Among the entries that follow, some lines contain the word "gives". Show all of them.

DATASET EXTRACT:
*-*-*

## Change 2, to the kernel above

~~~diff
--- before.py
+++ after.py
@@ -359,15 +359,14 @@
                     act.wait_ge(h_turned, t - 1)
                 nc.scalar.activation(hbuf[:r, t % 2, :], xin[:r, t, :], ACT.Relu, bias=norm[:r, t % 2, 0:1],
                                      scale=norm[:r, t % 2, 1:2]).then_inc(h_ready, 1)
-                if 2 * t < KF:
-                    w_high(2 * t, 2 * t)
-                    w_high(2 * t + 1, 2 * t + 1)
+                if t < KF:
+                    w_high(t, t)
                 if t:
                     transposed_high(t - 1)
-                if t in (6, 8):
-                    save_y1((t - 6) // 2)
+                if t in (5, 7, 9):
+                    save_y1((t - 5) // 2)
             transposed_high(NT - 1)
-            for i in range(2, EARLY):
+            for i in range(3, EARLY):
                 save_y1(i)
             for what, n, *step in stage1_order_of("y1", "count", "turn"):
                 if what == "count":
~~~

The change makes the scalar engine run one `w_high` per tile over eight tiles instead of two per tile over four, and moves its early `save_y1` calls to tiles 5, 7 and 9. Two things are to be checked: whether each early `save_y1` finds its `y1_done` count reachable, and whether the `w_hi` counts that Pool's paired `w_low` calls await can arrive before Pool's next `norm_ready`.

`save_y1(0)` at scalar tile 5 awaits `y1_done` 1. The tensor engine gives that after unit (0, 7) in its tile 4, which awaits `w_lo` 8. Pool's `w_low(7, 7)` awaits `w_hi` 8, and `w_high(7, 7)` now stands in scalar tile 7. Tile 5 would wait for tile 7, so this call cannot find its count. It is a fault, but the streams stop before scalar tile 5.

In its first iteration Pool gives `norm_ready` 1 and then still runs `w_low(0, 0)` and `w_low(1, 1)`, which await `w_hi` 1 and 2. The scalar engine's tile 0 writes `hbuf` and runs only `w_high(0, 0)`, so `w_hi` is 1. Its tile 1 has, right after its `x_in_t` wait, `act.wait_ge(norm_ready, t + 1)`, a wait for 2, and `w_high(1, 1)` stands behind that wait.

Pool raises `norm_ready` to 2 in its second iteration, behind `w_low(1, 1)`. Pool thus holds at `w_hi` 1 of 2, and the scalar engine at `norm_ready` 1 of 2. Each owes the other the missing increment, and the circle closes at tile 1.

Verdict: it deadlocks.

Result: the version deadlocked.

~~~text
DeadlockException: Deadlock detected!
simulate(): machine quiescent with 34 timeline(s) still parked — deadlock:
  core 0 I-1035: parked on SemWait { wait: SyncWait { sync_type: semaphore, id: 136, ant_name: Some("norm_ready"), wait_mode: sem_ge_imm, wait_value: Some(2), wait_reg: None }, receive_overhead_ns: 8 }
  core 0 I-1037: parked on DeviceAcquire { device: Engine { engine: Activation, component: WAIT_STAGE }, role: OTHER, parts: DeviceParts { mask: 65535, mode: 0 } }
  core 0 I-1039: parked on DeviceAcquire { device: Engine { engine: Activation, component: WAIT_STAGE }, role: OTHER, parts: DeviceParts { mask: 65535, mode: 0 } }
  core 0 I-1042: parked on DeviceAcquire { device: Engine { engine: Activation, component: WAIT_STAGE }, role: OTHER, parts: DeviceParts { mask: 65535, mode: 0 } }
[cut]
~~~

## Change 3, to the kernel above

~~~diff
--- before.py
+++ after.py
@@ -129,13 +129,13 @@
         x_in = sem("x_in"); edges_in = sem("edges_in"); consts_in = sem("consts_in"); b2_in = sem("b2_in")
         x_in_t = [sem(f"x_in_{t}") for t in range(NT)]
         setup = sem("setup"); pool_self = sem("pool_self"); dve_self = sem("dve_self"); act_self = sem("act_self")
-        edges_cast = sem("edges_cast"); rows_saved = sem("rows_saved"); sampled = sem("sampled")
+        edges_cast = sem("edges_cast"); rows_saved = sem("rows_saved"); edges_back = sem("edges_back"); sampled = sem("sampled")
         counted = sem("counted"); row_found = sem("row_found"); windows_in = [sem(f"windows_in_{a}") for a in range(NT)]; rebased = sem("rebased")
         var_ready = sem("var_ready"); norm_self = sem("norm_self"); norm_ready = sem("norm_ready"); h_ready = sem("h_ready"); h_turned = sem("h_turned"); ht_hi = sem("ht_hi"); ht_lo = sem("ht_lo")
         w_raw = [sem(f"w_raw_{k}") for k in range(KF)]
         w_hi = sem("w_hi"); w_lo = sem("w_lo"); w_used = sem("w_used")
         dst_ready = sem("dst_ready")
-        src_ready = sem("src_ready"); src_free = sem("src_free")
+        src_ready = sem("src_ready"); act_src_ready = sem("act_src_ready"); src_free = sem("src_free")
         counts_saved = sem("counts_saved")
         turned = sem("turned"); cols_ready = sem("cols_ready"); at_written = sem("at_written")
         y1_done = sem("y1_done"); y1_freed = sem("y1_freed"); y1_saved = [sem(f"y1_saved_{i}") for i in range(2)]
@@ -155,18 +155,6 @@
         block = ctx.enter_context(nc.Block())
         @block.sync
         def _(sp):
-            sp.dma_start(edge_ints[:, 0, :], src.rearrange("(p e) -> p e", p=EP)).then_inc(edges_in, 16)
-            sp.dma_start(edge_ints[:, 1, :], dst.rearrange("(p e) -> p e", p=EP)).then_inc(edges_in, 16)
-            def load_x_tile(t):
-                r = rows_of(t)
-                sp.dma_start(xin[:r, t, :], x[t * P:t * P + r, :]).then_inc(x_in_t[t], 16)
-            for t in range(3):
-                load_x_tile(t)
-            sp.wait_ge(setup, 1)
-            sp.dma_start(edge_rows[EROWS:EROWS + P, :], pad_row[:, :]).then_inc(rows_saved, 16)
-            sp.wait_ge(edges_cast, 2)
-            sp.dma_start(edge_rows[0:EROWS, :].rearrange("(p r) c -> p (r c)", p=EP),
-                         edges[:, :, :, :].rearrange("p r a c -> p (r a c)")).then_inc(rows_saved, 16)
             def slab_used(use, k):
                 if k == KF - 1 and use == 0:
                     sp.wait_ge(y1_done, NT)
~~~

*-*-*

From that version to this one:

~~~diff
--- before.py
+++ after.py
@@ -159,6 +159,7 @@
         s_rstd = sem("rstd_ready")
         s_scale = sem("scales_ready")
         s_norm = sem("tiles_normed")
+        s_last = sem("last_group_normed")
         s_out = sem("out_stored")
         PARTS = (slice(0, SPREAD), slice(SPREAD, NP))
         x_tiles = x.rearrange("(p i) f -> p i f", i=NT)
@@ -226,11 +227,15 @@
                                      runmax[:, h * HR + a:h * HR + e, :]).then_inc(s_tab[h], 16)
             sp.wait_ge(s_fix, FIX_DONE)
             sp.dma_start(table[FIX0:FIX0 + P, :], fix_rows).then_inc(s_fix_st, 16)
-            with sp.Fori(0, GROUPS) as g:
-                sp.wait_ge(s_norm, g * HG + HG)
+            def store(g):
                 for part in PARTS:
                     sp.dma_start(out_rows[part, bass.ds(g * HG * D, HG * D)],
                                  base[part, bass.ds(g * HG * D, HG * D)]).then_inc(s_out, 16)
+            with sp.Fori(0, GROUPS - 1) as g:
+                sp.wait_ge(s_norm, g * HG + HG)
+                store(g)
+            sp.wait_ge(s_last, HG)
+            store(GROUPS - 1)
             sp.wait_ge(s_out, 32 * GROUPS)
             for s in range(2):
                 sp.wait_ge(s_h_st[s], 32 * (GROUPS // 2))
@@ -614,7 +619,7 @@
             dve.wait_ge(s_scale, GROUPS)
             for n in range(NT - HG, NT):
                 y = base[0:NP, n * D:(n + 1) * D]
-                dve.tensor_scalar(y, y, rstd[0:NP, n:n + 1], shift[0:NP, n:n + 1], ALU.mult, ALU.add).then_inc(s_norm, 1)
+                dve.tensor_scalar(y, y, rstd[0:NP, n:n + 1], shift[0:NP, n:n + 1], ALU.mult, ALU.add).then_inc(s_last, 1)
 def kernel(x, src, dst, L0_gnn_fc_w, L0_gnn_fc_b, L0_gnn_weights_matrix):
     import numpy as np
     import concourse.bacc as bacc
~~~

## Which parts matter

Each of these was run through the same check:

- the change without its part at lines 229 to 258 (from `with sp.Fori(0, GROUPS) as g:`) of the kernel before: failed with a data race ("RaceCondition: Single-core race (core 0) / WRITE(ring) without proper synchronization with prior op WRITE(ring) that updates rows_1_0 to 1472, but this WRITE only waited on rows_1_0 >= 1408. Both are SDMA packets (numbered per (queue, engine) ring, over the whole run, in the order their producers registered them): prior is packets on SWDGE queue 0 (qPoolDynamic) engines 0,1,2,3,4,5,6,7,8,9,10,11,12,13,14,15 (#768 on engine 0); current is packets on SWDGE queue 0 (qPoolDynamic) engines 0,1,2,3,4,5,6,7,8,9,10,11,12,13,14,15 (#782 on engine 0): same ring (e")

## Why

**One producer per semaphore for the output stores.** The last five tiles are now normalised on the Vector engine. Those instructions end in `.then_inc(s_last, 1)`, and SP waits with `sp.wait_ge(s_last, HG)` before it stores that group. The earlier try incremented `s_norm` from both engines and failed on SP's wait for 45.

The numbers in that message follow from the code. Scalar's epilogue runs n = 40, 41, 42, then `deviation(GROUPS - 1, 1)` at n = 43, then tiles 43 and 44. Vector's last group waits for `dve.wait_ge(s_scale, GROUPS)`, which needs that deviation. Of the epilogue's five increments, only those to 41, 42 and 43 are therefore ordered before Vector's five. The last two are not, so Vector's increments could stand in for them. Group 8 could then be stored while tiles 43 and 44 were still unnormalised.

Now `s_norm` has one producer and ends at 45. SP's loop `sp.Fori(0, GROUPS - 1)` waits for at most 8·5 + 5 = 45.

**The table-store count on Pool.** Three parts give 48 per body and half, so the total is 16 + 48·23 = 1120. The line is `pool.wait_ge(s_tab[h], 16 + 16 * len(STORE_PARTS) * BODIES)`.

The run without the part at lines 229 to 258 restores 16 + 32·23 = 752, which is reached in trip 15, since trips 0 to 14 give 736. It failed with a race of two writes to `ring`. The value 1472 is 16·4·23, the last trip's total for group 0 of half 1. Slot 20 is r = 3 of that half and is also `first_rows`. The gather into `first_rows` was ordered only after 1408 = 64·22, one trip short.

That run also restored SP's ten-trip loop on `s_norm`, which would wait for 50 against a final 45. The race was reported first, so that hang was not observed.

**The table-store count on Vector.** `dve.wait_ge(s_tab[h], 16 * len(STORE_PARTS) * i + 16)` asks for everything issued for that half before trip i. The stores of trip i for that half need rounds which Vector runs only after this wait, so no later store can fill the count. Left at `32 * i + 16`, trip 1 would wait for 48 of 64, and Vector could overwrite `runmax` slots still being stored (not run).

*-*-*

RESPONSE BELOW:
`save_y1(0)` at scalar tile 5 awaits `y1_done` 1. The tensor engine gives that after unit (0, 7) in its tile 4, which awaits `w_lo` 8. Pool's `w_low(7, 7)` awaits `w_hi` 8, and `w_high(7, 7)` now stands in scalar tile 7. Tile 5 would wait for tile 7, so this call cannot find its count. It is a fault, but the streams stop before scalar tile 5.
In its first iteration Pool gives `norm_ready` 1 and then still runs `w_low(0, 0)` and `w_low(1, 1)`, which await `w_hi` 1 and 2. The scalar engine's tile 0 writes `hbuf` and runs only `w_high(0, 0)`, so `w_hi` is 1. Its tile 1 has, right after its `x_in_t` wait, `act.wait_ge(norm_ready, t + 1)`, a wait for 2, and `w_high(1, 1)` stands behind that wait.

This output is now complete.